* _WORK REQUEST_
Please copy every line from the following entries in which the word "mean" appears.

Entries taken from a collection
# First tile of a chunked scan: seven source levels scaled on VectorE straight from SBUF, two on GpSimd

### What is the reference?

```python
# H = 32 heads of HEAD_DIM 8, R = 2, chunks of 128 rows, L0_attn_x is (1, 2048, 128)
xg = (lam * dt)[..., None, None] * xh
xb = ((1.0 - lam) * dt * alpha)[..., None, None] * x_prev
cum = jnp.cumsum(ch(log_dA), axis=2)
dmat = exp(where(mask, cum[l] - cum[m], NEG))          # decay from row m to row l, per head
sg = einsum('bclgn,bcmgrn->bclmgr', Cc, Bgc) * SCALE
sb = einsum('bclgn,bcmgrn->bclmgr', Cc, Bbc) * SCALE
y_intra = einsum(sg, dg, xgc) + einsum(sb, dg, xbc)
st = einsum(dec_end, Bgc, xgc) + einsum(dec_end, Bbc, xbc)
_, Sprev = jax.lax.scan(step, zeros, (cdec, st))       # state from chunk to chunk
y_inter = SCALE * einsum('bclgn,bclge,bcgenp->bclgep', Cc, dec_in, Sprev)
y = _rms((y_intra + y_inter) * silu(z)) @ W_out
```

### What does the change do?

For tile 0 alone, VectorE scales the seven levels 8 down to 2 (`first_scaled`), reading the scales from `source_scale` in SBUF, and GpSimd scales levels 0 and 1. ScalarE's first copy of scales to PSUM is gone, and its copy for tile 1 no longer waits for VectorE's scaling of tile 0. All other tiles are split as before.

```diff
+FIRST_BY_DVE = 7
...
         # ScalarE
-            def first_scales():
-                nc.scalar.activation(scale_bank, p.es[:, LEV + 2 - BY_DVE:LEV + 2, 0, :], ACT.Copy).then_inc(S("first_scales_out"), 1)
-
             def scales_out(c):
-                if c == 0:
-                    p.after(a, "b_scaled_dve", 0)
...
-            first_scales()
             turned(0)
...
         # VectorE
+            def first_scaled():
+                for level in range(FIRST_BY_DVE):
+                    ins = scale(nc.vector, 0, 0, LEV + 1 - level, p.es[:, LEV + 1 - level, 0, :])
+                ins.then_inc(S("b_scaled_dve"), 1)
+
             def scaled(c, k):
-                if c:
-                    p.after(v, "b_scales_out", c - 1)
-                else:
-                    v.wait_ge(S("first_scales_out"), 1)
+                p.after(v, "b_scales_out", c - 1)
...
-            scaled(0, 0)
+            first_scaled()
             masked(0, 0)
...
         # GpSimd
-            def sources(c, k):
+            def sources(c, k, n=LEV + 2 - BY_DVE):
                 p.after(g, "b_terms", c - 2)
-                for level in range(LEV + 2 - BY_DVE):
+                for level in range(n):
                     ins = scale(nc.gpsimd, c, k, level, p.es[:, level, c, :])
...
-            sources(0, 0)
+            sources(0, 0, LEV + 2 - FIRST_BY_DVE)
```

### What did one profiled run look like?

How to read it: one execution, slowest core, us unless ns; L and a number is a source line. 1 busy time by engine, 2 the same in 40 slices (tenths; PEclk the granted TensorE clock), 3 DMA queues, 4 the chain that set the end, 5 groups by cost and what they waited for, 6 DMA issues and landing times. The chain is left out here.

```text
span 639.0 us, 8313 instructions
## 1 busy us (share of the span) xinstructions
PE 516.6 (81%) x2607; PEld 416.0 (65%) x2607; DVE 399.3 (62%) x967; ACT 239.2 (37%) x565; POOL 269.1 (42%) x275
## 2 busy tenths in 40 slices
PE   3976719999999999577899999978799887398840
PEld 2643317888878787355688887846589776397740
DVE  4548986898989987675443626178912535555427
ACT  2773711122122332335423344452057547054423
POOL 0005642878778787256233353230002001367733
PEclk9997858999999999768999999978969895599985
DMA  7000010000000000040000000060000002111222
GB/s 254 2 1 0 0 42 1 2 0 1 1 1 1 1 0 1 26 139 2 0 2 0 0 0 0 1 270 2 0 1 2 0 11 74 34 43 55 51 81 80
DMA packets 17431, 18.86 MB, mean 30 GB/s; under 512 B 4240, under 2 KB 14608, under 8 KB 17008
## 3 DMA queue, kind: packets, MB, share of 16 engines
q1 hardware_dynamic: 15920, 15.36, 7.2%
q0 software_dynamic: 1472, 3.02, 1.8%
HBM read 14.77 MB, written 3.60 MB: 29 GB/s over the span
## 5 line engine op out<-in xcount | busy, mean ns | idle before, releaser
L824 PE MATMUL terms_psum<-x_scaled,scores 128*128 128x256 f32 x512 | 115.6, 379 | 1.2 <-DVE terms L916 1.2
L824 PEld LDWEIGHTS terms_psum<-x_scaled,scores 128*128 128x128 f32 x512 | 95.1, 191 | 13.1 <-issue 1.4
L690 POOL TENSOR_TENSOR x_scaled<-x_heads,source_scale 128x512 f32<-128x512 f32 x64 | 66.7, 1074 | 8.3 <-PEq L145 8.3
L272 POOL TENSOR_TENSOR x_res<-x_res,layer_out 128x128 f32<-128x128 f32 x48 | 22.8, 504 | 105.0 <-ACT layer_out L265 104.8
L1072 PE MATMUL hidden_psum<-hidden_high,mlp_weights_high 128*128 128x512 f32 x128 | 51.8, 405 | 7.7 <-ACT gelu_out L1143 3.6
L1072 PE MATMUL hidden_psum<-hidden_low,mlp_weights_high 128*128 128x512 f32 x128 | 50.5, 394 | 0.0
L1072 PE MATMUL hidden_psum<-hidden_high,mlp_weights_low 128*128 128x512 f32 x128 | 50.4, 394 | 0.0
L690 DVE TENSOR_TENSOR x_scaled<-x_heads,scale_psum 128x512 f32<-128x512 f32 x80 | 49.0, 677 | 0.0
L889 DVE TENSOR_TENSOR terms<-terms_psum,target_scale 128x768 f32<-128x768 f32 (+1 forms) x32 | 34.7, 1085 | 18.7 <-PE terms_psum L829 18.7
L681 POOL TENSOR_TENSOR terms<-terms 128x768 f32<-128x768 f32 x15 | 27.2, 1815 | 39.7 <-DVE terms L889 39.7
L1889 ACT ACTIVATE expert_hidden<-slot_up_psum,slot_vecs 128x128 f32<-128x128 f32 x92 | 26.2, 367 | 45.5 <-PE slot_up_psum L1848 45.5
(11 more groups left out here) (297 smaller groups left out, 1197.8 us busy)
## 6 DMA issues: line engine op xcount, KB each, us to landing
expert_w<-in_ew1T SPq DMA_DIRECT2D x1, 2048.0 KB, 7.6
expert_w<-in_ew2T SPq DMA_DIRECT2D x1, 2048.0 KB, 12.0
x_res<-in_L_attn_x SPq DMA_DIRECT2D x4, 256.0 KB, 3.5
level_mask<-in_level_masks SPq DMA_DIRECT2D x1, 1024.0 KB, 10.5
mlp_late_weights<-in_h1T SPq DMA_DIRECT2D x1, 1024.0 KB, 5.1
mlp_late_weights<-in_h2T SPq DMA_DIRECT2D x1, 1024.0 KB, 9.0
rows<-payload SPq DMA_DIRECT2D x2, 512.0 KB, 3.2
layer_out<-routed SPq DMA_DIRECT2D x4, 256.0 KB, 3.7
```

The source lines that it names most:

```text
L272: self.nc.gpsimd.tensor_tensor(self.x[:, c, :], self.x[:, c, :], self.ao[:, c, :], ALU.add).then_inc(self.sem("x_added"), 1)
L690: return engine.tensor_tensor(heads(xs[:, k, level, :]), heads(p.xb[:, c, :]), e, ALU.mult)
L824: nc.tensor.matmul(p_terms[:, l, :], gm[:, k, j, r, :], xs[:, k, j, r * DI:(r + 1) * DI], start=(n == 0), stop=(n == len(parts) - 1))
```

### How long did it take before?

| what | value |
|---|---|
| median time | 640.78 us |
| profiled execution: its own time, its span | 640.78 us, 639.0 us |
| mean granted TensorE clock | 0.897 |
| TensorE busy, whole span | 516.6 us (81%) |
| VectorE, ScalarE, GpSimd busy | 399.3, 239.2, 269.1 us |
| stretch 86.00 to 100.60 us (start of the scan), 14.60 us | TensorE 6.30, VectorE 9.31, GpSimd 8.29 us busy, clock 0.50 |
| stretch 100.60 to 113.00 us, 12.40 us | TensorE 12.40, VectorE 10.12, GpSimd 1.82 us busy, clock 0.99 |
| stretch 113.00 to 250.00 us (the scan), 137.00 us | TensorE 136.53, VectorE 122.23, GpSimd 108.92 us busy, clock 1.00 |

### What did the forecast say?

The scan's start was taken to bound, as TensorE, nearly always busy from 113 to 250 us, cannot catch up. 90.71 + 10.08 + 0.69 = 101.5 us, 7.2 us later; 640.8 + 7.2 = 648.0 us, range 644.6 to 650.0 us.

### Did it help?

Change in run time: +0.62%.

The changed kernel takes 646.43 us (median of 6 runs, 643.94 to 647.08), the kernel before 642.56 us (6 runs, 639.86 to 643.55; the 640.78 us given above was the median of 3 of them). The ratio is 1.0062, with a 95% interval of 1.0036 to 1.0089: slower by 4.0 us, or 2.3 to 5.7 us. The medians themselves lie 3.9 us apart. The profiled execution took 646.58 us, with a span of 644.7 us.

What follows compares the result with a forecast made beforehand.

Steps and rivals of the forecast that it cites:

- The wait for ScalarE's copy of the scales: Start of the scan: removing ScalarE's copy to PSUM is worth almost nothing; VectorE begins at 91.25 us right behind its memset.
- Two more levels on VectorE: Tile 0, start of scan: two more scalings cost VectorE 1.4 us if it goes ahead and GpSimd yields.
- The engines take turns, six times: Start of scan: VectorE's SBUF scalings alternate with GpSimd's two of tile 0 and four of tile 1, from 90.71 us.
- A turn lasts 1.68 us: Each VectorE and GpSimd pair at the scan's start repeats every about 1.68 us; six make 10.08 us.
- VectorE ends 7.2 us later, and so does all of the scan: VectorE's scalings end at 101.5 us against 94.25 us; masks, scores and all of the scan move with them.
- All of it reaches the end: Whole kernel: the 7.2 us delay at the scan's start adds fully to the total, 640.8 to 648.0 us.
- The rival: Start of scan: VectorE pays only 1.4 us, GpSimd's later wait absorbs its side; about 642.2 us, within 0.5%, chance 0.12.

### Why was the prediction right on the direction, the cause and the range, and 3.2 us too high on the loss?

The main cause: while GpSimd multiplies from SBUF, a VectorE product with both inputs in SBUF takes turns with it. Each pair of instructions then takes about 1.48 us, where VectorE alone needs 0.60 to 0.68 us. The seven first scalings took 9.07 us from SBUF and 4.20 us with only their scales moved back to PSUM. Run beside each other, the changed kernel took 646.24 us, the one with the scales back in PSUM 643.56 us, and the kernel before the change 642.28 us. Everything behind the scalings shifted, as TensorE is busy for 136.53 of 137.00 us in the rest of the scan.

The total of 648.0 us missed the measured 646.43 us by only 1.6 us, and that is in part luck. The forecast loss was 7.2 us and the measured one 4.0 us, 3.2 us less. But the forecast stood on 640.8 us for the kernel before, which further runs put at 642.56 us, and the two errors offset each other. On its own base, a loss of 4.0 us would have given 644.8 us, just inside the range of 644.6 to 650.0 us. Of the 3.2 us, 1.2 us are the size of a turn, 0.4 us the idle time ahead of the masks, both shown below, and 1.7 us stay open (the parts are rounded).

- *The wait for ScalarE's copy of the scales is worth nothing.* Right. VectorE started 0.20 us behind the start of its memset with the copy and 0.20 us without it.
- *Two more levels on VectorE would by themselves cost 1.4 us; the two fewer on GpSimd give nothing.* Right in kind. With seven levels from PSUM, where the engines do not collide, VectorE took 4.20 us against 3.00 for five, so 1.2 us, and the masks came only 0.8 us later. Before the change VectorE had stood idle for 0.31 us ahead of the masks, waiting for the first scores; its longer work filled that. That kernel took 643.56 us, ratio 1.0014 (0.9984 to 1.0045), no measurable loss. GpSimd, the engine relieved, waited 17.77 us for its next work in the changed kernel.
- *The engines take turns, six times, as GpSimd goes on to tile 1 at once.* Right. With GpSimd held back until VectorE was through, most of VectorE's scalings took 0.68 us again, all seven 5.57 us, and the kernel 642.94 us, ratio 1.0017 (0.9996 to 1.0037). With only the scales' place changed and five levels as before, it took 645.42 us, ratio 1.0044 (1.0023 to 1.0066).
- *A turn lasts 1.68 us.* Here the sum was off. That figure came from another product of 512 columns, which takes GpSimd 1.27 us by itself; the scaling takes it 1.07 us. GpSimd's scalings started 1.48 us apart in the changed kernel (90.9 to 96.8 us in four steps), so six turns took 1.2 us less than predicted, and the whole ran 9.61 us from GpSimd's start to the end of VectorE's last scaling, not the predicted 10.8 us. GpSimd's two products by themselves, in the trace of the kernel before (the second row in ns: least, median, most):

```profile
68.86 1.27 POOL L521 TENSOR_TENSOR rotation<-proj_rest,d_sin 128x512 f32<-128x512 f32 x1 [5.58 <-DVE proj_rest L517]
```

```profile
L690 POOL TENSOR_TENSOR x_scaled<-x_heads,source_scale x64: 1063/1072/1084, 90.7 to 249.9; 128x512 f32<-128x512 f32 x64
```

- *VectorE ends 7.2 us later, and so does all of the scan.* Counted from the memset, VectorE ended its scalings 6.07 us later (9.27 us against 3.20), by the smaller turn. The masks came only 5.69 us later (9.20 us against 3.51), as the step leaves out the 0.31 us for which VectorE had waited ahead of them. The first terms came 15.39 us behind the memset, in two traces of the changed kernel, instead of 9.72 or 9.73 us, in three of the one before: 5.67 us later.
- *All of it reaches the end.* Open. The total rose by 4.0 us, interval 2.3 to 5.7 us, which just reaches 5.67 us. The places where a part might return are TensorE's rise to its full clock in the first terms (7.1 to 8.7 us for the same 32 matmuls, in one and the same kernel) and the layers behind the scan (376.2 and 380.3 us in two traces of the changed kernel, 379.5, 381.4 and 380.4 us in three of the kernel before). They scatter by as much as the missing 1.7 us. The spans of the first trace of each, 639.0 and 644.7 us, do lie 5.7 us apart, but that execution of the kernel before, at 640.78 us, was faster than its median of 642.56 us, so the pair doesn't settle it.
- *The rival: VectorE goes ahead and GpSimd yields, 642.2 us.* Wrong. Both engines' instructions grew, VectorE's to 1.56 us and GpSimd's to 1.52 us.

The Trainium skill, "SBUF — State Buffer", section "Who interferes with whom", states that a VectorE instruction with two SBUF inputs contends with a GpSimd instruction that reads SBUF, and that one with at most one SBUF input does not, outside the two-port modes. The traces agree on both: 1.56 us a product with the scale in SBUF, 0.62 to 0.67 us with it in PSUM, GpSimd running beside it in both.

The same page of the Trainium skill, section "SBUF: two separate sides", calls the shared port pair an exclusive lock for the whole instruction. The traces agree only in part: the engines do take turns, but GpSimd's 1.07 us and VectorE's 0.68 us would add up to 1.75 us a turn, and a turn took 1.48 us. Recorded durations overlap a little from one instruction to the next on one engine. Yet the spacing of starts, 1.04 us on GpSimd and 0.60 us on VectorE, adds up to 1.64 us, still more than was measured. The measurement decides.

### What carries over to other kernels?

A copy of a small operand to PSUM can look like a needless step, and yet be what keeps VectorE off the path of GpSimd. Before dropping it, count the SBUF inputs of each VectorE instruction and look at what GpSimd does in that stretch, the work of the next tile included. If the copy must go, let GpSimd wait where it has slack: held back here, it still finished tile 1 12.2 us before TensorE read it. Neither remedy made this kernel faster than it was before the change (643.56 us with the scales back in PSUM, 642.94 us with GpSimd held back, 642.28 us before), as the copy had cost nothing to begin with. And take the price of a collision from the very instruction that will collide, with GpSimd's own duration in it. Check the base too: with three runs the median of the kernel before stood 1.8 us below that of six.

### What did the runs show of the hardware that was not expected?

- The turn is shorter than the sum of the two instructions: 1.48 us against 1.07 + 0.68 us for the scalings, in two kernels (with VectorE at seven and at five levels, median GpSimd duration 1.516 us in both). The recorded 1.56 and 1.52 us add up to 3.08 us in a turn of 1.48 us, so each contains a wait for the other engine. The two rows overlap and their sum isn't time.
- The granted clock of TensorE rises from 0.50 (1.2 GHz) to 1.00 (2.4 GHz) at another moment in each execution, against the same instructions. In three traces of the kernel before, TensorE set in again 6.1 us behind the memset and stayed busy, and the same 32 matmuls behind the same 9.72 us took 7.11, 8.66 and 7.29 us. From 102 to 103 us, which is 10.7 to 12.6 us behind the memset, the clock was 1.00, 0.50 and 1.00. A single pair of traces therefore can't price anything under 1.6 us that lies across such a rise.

* _ANSWER SECTION_
DMA packets 17431, 18.86 MB, mean 30 GB/s; under 512 B 4240, under 2 KB 14608, under 8 KB 17008
## 5 line engine op out<-in xcount | busy, mean ns | idle before, releaser
| mean granted TensorE clock | 0.897 |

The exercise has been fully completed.